Comment author: thomblake 04 January 2012 04:51:25PM 1 point [-]

I'd prefer to reject point 2. Arguments from etymology are not particularly strong. We're using the term in a way that has been standard here since the site's inception, and that is in accordance with the standard usage in economics, game theory, and artificial intelligence.

Comment author: Kouran 04 January 2012 05:26:51PM 0 points [-]

You may be right in that the argument comes more from a concern with how a broader public relates to the term of ´rational´ than how it is used in the mentioned disciplines.

On the other hand I feel that the broader public is relevant here. LessWrong isn´t that small a community and I suspect people have quite some emotional attachment to this place, as they use it as a guide to alter their thinking. By calling all things that are usefull in this way 'rational' I think you'd be confusing the term. It could lead to rationality turning into a generic substitute for 'good' or 'decent'. To me, that seems harmfull to an agenda of improving people's rational thinking.

Comment author: TheOtherDave 04 January 2012 04:26:57PM 1 point [-]

If I have a choice of whether to enjoy singing or not, and I've chosen to take singing lessons, I ought to choose to enjoy singing.

Comment author: thomblake 04 January 2012 02:58:50PM 0 points [-]

See What Do We Mean By "Rationality".

Summary: "Epistemic rationality" is having beliefs that correspond to reality. "Instrumental rationality" is being able to actualize your values, or achieve your goals.

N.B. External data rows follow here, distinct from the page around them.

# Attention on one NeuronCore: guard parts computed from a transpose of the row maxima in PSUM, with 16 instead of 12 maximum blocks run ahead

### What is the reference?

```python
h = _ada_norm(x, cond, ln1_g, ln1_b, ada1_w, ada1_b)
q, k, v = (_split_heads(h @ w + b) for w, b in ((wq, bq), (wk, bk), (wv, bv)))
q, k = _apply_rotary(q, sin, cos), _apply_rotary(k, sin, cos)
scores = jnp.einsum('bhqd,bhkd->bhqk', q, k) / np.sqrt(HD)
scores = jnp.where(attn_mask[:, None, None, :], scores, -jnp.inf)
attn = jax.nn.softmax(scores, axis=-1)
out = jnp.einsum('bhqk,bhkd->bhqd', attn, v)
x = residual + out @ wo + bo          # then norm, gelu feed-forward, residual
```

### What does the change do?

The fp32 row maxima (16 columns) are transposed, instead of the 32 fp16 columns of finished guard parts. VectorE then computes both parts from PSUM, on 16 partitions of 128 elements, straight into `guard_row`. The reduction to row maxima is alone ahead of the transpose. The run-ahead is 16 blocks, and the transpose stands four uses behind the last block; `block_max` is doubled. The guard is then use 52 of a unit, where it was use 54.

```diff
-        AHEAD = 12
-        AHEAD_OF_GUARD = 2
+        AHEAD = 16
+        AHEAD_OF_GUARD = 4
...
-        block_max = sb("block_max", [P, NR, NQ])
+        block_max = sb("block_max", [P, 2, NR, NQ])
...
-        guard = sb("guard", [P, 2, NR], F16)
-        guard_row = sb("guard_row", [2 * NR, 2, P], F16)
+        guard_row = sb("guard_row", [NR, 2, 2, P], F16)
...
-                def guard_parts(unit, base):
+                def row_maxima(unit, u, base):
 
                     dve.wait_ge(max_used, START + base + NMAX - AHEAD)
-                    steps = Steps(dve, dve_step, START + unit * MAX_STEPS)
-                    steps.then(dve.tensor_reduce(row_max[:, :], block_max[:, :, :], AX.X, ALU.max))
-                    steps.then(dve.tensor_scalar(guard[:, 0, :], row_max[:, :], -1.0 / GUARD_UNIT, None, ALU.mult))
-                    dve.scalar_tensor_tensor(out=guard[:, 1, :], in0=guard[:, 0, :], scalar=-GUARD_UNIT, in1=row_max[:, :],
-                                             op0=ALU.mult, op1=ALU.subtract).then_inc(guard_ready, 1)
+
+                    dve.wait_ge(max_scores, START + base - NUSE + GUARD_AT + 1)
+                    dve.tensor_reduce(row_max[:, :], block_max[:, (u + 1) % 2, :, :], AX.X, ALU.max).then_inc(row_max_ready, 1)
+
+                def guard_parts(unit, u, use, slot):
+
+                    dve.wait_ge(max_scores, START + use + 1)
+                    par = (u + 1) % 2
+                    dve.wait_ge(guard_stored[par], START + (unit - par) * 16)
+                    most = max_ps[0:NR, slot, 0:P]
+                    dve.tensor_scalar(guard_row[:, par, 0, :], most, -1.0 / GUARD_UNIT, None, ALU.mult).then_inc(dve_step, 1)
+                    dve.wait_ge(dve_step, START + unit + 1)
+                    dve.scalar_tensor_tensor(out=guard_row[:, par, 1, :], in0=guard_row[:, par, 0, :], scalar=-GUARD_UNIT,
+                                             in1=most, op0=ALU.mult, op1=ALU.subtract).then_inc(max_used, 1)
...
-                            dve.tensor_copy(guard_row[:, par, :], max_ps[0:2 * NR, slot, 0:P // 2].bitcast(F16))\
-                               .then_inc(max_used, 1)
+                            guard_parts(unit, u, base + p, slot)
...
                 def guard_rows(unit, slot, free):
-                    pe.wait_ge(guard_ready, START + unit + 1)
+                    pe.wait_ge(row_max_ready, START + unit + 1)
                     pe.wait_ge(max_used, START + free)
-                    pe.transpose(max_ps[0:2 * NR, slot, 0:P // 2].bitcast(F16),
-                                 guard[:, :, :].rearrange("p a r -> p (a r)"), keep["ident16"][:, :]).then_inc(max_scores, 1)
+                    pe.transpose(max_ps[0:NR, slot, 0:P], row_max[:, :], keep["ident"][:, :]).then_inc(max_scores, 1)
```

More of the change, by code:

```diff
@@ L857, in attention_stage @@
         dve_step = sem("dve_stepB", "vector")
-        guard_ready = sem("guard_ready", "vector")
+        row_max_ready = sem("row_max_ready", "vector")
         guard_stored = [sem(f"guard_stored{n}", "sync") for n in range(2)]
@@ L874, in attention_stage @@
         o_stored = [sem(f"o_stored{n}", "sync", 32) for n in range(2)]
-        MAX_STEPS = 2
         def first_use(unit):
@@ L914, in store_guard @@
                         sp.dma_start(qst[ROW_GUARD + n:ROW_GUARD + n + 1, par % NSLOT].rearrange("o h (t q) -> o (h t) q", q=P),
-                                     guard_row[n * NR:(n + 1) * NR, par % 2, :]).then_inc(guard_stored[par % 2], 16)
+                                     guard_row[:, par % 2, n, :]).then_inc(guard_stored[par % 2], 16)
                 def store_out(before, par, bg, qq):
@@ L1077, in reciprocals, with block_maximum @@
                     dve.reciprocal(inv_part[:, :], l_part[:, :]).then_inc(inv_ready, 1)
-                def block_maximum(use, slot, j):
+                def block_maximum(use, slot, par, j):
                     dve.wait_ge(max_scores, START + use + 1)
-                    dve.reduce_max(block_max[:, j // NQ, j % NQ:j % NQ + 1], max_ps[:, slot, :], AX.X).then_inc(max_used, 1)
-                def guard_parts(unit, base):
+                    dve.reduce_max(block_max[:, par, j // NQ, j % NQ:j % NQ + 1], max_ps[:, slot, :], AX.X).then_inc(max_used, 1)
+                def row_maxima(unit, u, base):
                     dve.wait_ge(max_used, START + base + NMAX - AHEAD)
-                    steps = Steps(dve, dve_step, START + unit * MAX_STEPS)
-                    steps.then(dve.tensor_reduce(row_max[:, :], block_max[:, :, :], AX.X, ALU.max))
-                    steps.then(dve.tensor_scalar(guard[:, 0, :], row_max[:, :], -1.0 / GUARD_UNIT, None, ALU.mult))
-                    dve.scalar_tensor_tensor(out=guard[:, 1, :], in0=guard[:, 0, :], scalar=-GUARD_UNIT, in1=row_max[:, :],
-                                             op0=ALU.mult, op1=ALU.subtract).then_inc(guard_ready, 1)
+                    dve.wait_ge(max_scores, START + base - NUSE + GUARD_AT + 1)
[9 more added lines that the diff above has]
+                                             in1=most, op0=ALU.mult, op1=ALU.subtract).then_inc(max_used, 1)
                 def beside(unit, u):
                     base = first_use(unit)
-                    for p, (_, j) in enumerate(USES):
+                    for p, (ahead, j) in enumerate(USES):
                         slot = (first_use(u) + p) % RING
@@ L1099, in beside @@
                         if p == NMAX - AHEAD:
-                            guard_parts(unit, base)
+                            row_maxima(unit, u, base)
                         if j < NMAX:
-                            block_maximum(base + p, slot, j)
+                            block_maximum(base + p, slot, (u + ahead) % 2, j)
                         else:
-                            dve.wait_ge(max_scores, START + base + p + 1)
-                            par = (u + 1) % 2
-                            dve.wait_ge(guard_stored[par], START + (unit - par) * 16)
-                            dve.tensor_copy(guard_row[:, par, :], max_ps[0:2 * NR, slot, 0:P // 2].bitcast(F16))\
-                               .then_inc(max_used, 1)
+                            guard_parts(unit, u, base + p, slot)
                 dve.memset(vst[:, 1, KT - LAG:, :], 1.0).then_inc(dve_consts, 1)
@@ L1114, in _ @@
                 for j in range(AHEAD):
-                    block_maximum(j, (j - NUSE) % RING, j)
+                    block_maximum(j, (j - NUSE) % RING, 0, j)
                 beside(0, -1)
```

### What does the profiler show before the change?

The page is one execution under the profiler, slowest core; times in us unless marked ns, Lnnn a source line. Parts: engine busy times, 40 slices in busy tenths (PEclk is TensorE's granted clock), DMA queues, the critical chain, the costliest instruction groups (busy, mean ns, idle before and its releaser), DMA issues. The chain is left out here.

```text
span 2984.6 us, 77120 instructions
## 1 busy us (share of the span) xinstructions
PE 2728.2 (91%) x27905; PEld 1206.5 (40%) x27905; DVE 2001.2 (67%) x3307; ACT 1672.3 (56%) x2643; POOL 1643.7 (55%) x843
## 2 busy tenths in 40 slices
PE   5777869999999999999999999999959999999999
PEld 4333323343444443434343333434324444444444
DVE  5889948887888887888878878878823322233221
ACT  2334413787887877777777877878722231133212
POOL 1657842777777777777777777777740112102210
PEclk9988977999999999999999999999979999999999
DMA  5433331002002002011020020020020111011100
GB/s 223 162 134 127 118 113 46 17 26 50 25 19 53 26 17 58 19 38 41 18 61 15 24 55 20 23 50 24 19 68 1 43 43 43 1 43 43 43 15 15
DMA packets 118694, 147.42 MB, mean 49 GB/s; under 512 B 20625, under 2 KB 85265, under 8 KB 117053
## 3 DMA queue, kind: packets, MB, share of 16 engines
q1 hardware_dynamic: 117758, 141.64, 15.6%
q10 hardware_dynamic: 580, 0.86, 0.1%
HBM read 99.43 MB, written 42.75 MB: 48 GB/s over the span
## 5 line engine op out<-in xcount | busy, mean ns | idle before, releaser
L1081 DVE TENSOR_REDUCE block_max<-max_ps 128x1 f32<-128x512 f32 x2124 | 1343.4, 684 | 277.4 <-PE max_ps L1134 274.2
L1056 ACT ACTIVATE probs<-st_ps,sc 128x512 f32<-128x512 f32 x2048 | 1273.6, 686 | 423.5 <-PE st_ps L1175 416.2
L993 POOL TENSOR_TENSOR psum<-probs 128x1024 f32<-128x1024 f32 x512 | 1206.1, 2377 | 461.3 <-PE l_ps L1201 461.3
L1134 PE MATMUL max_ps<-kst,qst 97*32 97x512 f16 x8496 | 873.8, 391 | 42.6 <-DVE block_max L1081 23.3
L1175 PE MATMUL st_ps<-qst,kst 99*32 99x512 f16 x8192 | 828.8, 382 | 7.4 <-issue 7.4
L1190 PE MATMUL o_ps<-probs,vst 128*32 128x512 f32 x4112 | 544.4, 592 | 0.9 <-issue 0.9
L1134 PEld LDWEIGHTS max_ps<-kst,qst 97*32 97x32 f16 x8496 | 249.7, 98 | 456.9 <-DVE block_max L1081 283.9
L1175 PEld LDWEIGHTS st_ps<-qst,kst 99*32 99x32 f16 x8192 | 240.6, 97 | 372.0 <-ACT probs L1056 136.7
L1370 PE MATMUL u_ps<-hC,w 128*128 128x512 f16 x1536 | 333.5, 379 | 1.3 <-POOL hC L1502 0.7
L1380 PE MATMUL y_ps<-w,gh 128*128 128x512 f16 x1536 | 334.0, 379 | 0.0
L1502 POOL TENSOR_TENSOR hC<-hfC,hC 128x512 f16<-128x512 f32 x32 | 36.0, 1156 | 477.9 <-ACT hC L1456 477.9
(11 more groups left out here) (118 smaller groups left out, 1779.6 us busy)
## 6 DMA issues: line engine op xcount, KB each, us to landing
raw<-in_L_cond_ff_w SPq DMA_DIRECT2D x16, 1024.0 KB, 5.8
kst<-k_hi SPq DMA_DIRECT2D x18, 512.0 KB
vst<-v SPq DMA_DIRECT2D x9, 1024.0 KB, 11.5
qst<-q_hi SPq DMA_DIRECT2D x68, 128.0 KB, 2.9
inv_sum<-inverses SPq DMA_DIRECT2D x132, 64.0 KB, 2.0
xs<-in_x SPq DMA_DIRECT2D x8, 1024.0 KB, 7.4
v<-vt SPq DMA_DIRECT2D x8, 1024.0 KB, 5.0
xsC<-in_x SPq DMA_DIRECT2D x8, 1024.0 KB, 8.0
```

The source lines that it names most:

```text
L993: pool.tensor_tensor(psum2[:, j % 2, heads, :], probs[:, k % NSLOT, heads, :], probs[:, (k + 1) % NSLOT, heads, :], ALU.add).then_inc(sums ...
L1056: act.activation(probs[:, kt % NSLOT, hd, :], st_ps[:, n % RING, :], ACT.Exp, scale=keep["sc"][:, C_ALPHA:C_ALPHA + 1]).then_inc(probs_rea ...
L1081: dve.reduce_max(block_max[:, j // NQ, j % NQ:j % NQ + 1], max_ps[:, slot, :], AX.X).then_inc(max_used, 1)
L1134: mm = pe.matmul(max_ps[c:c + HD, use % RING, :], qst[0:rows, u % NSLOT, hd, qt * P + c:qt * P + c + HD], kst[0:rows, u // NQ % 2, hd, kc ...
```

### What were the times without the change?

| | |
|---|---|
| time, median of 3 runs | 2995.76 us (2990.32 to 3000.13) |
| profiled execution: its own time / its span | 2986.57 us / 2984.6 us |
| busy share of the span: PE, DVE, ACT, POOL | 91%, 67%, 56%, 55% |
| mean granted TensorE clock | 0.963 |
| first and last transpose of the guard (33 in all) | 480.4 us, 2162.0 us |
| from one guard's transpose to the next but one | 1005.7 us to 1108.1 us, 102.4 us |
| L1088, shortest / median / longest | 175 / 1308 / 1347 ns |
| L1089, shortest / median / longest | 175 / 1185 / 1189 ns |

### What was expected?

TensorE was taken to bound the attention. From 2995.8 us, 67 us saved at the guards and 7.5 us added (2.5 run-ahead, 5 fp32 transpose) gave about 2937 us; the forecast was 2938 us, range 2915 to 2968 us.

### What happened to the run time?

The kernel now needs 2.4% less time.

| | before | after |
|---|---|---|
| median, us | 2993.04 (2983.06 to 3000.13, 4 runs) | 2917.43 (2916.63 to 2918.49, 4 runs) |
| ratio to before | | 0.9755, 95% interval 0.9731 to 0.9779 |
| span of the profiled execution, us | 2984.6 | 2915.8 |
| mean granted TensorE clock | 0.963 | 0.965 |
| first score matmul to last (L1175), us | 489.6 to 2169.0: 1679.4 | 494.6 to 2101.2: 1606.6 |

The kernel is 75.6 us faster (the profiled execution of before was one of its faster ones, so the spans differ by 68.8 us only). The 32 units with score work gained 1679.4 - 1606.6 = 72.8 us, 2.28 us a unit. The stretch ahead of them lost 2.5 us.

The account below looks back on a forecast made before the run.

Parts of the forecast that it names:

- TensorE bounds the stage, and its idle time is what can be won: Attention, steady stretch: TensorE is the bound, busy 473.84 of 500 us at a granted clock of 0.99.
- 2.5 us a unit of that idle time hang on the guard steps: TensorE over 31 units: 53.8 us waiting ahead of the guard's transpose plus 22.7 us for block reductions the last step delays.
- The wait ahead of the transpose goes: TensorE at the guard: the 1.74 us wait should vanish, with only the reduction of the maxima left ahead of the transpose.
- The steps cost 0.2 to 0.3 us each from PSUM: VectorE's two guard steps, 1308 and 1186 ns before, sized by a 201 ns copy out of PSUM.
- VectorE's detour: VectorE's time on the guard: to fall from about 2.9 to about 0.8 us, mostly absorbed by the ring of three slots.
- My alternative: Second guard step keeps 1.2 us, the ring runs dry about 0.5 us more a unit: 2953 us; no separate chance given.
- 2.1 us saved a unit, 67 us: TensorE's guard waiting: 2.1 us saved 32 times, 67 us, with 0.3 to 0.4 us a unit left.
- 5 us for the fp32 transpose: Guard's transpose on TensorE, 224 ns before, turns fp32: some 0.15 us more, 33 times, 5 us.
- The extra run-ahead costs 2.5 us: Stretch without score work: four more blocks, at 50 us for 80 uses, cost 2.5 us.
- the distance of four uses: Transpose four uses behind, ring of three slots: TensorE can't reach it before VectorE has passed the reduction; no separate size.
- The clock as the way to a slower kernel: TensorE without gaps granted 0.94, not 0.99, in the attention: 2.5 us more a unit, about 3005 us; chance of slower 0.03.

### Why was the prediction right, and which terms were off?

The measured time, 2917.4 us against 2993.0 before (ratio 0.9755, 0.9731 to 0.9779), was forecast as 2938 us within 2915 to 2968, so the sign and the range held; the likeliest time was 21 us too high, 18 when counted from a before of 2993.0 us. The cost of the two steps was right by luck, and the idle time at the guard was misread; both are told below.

Irrationality, then, is having beliefs that do not correspond to reality, or being unable to achieve your goals. And to the extent that humans are hard-wired to be likely irrational, that certainly is a bug that should be fixed.

Comment author: Kouran 04 January 2012 03:41:07PM 1 point [-]

By that definition you might say that, but that still leaves the problem I tend to adress, that rationality (and by the supplied definition also irrationality) is suscribe to people and actions where thinking quite likely did not take place or was not the deciding factor of what action came about in the end. It falsely divides human experience into 'rational' and 'erroneously rational/irrational'. Thinkin is nog all that goes on among humans.

Comment author: thomblake 04 January 2012 04:07:38PM 0 points [-]

Thinkin is nog [sic] all that goes on among humans.

Uncontroversial, as far as that goes.